But what about Australian beer?
The Australians feel compelled to ask, but riled by a candid answer
"You have upset an entire nation. You could not have done better if you had tried," I was told, more than once. "After doubting Christ's virgin birth, this is the next greatest sacrilege," observed one major newspaper, The Melbourne Age.
Unlike John Lennon, I had not claimed to be more famous than Jesus. Nor had I doubted that the king had any new clothes - not quite. Remember John Cleese, as Basil Fawlty, and the mantra: "Don't mention the war"? All the way from Heathrow to Melbourne, I had inwardly recited: "Don't mention bland, frozen, beer."
Having been to Australia before, I knew what to expect.
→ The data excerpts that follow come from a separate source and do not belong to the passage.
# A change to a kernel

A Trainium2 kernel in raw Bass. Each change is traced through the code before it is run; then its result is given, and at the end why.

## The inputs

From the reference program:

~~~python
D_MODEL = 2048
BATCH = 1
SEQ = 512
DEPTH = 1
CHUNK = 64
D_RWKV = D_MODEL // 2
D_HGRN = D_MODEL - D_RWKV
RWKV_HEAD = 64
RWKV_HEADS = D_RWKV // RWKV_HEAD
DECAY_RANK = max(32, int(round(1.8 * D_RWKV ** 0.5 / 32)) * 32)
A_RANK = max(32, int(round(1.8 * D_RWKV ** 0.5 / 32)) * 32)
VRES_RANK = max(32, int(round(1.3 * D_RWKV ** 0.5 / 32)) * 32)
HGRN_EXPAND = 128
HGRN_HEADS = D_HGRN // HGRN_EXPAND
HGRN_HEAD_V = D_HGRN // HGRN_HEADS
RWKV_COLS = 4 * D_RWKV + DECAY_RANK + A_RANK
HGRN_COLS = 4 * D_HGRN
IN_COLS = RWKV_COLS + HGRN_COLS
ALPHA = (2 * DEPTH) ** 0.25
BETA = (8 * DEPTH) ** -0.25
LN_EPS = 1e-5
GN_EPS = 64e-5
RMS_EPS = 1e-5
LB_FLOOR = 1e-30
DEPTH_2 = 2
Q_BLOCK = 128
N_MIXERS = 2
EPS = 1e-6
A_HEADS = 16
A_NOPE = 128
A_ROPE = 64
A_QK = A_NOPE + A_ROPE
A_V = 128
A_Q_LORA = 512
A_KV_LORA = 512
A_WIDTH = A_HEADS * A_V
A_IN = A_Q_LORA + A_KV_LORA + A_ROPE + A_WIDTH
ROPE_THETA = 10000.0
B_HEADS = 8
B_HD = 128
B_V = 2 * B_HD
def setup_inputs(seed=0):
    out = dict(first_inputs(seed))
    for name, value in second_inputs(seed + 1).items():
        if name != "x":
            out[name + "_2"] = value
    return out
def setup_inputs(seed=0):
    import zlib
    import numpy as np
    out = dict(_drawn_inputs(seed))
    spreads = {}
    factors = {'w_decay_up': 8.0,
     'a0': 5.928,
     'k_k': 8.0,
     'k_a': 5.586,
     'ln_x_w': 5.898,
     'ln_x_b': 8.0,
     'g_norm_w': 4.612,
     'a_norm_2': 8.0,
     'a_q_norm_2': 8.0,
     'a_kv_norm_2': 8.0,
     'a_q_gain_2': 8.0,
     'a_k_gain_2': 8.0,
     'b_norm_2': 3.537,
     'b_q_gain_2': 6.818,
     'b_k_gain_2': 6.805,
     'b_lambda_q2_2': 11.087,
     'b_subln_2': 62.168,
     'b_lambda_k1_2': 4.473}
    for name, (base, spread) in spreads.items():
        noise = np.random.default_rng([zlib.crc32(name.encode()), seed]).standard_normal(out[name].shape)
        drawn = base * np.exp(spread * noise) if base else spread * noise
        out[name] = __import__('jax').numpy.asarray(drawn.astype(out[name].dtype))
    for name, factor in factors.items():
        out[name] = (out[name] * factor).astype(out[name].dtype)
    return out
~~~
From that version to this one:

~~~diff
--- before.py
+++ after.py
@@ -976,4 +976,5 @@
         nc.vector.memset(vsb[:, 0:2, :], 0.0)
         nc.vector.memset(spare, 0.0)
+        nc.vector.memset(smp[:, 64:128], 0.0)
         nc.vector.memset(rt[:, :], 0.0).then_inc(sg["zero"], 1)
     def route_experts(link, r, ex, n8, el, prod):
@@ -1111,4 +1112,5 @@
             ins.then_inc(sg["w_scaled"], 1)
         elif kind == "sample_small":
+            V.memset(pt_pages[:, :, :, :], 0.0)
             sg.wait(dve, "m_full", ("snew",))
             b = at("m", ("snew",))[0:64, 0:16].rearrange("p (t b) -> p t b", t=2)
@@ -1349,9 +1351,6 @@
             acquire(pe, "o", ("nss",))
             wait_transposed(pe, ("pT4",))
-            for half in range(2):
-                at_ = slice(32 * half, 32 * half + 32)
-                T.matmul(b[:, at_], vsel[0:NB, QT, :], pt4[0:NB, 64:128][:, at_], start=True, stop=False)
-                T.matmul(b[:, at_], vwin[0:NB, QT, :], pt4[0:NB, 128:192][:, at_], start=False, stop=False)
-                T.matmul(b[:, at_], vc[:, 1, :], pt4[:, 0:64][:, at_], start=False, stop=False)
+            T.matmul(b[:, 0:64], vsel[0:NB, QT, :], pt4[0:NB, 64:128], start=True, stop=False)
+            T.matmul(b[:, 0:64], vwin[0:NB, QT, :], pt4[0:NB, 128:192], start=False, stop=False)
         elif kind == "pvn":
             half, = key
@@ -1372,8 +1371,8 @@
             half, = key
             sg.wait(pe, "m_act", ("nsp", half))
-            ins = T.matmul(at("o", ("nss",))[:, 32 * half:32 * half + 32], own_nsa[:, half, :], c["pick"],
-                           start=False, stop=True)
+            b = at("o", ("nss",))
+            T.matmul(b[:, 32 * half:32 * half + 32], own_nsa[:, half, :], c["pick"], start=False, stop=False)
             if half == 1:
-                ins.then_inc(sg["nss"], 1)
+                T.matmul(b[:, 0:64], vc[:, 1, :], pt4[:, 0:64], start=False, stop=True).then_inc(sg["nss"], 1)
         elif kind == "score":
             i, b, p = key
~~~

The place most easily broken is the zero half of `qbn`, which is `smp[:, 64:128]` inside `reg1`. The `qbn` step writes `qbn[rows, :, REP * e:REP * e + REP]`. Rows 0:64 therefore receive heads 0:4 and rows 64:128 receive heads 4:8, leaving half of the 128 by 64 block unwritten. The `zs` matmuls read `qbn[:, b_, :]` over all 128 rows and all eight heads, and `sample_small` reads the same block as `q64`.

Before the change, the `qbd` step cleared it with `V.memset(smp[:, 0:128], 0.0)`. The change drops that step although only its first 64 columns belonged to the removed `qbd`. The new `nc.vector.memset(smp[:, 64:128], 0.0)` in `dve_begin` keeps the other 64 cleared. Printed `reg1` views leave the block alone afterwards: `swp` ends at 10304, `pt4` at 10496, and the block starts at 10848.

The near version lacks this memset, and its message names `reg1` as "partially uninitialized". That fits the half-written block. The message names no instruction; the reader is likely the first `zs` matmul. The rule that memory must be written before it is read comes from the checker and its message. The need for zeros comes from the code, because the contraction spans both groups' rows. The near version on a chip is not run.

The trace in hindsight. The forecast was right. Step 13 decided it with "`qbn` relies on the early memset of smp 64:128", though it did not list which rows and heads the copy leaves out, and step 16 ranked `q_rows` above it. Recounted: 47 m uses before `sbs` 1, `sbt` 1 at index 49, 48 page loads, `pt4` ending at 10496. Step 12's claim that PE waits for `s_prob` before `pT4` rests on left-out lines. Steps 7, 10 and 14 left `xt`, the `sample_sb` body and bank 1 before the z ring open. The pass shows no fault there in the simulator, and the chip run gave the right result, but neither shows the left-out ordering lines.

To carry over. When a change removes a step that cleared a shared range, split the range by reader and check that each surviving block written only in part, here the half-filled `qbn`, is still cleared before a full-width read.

Nowhere else in the world do people quite as insistently ask: "What do you think of our country?" My ready answer should have been flattery enough for even the most insecure nation: "You have fearsome Rugby League players." Ever since an Australian kid at junior school fractured my jaw behind the scrum, I have been unable to close my mouth properly. Perhaps that's my problem.
"But what about Australian beer?" they would persist. The difficulty is that there is no such thing. There is beer made in Melbourne, Sydney and Brisbane, but there is nothing uniquely Australian about it.
People in Melbourne tend to dismiss Foster's in favour of Victoria Bitter (it is actually a lager), from the same brewhouse (or, as Foster's once described it to me, "wort production facility").
All the infamous names, from Castlemaine Fourex to Foster's, are international-style lagers. People in Melbourne tend to dismiss Foster's in favour of Victoria Bitter (it is actually a lager), from the same brewhouse (or, as Foster's once described it to me, "wort production facility"). Foster's and VB start as the same brew, but a dash more hop-extract as added to the latter.
The best-known Australian lagers are lightened and cheapened by the use of cane sugar, rather than rice (as in the U.S.) or maize (as in Britain), but none of those three ingredients is anything on which to hang flags.
Foster's subsidiary Matilda Bay has a chocolatey dark lager, which "borrows" the English name Dogbolter. It is not especially Australian, but I tried citing it as a favourite. No one seemed to have heard of it. The potent, Burragorang Bock, the spritzy Redback wheat beer, the nutty Toohey's Old Ale? No one gave a XXXX.
The beer question could not be evaded. That is why I was there: to judge at the Australian International Beer Awards. This is the only professional judging of the world's beers to be held annually, and is one of the big three competitions for brewers. The other two are held in Britain and the U.S., every alternate year.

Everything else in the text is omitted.